Repeated or unusual infections is an indication of immunodeficiency

Question 3

What is primary & secondary immunodeficiency?

Answer 3

Primary immunodeficiency:
Genetically determined or result of developmental anomalies
Inherited, congenital, and rare

Secondary immunodeficiency:
Acquired & caused by disease or an immunosuppressive treatment
More common

Question 4

What can primary immunodeficiencies be a result of?

Answer 4

it can be genetic so:
autosomal,
X-linked (sex chromosome),
gene deletions, rearrangements, polymorphisms (SNPs).

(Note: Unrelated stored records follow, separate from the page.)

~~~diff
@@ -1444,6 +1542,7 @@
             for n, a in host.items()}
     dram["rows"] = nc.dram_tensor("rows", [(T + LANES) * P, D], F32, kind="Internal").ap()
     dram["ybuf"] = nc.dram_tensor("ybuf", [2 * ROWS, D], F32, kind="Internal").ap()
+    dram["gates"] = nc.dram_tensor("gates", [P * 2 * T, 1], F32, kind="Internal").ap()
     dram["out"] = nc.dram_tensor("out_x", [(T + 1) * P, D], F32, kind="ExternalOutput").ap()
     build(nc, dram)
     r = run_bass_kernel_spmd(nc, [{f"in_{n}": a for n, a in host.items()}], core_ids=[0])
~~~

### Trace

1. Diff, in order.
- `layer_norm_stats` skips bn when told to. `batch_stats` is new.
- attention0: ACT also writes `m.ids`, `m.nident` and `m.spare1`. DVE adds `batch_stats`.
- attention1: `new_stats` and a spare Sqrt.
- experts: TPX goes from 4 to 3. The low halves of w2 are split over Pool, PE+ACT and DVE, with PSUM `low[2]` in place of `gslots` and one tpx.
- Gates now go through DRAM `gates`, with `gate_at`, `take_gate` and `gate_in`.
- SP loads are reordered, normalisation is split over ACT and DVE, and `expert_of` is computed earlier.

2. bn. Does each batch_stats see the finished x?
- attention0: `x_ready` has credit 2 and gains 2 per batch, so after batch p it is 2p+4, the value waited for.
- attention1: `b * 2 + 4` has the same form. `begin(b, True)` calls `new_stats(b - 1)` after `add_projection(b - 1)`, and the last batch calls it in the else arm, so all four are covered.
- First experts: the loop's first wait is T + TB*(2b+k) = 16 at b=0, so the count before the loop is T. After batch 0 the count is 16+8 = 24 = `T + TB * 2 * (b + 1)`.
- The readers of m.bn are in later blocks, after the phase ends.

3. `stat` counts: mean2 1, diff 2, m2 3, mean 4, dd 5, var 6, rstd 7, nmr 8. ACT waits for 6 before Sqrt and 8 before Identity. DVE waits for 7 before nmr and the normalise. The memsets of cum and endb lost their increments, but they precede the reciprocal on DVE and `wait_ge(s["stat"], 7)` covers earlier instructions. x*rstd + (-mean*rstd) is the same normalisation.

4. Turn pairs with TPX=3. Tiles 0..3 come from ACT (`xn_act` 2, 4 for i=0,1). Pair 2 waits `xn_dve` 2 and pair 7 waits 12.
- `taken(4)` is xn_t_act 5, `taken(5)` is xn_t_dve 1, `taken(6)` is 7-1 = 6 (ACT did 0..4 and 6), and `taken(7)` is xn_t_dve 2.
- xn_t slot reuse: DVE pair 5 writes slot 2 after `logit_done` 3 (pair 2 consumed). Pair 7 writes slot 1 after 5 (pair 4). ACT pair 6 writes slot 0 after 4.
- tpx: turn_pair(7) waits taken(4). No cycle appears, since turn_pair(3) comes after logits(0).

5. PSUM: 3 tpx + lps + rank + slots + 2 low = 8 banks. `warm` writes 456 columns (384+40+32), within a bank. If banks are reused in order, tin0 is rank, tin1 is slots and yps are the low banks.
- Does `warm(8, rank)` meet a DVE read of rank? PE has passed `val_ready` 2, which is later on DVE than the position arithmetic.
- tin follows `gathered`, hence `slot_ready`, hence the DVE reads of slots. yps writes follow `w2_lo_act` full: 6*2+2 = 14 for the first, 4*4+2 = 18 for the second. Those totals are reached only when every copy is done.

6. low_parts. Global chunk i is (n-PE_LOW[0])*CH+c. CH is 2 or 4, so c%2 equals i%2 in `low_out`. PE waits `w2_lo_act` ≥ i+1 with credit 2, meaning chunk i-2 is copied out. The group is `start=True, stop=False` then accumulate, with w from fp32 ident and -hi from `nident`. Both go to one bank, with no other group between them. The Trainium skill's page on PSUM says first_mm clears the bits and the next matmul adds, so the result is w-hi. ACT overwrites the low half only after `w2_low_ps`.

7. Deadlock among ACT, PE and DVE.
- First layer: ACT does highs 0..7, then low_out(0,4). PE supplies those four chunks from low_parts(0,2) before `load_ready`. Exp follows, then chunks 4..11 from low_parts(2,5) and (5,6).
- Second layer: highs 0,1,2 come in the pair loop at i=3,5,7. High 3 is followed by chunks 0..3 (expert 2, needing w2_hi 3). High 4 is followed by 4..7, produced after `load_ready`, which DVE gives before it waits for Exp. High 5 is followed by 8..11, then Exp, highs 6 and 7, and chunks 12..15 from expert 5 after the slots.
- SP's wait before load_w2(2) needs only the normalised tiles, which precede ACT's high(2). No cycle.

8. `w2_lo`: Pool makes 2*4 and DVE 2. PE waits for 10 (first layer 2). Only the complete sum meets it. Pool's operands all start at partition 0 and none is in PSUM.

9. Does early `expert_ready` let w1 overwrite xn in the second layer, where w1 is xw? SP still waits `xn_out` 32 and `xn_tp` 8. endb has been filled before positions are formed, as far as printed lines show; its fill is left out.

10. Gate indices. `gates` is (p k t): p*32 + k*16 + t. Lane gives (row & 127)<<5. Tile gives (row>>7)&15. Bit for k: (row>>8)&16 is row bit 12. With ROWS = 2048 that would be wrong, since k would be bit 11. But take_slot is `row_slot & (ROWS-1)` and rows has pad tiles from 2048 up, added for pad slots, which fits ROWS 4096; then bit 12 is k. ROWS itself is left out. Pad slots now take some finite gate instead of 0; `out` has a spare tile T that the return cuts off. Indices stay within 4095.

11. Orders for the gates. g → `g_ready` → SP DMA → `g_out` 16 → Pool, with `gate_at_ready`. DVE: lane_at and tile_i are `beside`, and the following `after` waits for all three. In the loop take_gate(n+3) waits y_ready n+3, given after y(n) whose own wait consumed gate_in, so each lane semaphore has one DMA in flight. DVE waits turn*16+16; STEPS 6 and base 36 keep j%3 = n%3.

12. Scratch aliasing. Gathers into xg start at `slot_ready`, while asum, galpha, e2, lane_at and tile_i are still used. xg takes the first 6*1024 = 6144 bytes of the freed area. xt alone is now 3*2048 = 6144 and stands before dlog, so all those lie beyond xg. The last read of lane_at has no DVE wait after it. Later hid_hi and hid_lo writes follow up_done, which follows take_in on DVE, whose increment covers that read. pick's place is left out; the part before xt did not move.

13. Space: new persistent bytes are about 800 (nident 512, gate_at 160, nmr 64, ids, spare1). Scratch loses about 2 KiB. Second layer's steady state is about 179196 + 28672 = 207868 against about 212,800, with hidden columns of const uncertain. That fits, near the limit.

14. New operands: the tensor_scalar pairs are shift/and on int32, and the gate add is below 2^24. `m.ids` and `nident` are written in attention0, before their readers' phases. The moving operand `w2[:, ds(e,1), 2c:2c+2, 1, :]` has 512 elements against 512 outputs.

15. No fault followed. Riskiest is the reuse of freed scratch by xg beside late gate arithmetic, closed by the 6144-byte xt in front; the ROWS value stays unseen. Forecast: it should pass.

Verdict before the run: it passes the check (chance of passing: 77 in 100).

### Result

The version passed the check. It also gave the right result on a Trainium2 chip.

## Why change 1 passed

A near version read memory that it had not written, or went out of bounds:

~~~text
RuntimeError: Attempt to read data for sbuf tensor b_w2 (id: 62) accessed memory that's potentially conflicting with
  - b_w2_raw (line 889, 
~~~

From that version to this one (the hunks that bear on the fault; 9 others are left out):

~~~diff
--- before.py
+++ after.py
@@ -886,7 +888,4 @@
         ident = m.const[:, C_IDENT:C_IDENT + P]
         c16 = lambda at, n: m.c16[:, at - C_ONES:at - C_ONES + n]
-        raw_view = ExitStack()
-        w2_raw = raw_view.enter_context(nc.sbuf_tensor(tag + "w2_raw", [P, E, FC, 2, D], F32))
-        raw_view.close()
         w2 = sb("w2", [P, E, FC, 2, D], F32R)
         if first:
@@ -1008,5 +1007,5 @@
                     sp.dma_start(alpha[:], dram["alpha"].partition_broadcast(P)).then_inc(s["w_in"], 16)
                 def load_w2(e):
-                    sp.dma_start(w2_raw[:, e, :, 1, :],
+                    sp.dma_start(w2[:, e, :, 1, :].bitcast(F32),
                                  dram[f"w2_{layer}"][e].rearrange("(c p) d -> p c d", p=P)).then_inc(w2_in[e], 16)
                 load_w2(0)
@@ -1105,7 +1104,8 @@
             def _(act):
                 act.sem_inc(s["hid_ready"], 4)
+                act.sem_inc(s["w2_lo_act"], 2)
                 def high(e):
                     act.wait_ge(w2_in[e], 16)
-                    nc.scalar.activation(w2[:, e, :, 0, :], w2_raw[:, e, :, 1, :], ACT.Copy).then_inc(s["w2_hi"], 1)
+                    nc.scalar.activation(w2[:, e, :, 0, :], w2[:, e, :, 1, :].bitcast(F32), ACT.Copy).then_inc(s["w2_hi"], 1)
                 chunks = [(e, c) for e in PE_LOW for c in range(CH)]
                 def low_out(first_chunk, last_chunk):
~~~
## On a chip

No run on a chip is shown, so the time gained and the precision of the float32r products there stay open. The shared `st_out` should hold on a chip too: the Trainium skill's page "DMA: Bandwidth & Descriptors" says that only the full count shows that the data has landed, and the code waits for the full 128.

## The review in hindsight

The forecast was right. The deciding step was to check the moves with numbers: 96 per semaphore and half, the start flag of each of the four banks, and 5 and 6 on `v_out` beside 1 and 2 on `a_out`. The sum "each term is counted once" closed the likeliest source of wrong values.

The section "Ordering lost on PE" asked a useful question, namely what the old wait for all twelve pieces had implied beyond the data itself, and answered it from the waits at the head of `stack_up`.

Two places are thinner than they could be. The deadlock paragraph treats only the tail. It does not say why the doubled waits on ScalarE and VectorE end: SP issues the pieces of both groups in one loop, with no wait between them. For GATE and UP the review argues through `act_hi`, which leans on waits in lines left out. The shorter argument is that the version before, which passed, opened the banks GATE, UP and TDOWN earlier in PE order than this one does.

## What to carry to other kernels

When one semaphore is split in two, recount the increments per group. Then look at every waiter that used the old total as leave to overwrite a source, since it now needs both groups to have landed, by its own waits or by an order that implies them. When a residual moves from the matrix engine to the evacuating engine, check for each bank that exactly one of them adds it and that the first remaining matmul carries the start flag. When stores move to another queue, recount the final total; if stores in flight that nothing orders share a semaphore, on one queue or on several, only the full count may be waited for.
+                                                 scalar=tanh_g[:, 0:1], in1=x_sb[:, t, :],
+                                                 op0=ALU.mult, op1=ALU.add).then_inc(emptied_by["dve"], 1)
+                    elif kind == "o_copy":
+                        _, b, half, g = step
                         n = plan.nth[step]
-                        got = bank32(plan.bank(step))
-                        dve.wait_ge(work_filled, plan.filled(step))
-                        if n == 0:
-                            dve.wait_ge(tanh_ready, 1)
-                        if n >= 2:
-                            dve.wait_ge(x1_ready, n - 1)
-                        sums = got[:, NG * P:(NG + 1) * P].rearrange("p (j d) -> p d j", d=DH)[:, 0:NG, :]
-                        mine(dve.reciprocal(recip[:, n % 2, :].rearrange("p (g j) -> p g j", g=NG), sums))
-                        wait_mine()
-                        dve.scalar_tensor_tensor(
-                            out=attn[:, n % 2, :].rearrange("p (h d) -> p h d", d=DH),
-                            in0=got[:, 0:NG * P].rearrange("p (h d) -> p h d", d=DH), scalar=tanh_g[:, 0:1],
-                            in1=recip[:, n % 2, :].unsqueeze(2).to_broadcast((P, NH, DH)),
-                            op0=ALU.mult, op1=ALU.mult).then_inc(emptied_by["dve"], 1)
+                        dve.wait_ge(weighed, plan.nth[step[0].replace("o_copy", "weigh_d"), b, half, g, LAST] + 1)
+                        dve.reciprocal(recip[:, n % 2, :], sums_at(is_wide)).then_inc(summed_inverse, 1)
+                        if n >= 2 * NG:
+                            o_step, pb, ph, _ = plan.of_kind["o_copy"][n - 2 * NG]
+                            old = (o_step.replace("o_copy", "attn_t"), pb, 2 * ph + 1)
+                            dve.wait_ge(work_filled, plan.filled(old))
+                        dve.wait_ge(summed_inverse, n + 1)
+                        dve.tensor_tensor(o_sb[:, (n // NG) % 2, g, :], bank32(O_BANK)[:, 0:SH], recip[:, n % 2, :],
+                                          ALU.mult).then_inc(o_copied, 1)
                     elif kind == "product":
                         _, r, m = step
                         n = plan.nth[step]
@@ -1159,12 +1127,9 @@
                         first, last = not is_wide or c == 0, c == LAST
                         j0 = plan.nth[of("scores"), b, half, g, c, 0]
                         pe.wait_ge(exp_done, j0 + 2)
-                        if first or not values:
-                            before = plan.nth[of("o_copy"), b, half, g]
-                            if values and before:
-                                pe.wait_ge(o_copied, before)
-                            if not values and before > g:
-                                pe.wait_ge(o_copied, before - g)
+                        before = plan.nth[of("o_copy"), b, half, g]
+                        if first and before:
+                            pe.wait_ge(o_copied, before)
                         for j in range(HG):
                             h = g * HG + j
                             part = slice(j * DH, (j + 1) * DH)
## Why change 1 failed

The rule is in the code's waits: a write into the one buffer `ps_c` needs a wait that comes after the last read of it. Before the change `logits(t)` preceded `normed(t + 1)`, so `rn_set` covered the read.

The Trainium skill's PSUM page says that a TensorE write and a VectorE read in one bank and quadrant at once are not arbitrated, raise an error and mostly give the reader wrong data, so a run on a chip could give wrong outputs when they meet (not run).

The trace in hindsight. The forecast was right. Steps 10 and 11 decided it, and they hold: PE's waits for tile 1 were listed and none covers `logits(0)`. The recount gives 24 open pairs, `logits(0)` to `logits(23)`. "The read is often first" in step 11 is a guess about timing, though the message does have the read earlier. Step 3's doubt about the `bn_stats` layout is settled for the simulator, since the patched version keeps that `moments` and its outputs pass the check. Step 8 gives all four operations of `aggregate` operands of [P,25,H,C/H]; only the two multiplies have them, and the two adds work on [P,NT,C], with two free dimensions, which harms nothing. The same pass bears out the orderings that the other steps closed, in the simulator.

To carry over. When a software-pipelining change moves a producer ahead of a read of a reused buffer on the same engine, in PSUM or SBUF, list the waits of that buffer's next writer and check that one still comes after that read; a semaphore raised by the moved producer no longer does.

Or it can be biochemical or metabolic so:
adenosine deaminase deficiency (affects T cells), purine nucleoside phosphorylase deficiency (affects T cells),
developmental arrest (affects B cells, T cells, phagocytes)

Question 5

What are some examples of complement deficiencies that affect the classical pathway?

Answer 5

Defects that affect the classical pathway (C1qrs, C2 or C4) lead to:
Immune complex disease unable to remove Ag-Ab complexes (Type III hyper.)
Susceptibility to encapsulated organisms such as Streptococcus pneumoniae and Neisseria spp

Question 6

What are some examples of complement deficiencies such as C3 deficiency?

Answer 6

Opsonisation of microbes is defective hence:
removal by phagocytosis is compromised
susceptibility to encapsulated organisms i.e. Streptococcus, Neisseria, pyogenic organisms

Question 7

What are some examples of complement deficiencies such as Alternative pathway deficiencies (Factor B, Factor D and Properdin)?

Answer 7

Results in low C3b levels:
pneumococcal and meningococcal infections
no immune complex disease

Question 8

What are some examples of complement deficiencies such as MAC complex deficiency (C5-9)?

Answer 8

Inability to lyse bacterial cells hence:
recurrent infection with Neisseria meningitidis
humoral (antibody) immunity is unaffected

Question 9

Phagocytosis deficiencies - what are the consquences when there are defects in the stem cell differentiation?

Answer 9

Neutropaenia (low neutrophil numbers) Leukocyte adhesion disease - lack of adhesion molecules (CD18, that binds to ICAM-1) required for Neutrophil recruitment

Question 10

Phagocytosis deficiencies - what are the consquences when there are defects in phagocytosis?

Answer 10

Also known as Chediak-Higashi syndrome.

Lack of phagosome fusion with lysosomes:
-defect in lysosomal trafficking regulator (LYST)
-susceptibility to staphylococcus aureus

Question 11

Phagocytosis deficiencies - what are the consquences when there are defects in Defective intracellular Killing?

Answer 11

Also know as Chronic granulomatous Disease.
Defect in NADPH system:
-required for free radical formation (ROS)
-lack of oxygen-dependent killing
-increased bacterial and fungal infections

Question 12

What can phagocytosis deficiencies all lead to?

Answer 12

General increased susceptibility to bacterial and fungal infections of skin and mucosal tissues

Question 13

What is the treatment for Phagocytosis deficiencies?

Answer 13

Treatment: antibiotics or bone marrow transplant (gene therapy)

Question 14

Humoral / antibody deficiencies - what are the consequences of abnormal b cell development?

Answer 14

Abnormal b cell development can lead to Bruton’s agammaglobulinaemia (x-linked agammaglobulinaemia).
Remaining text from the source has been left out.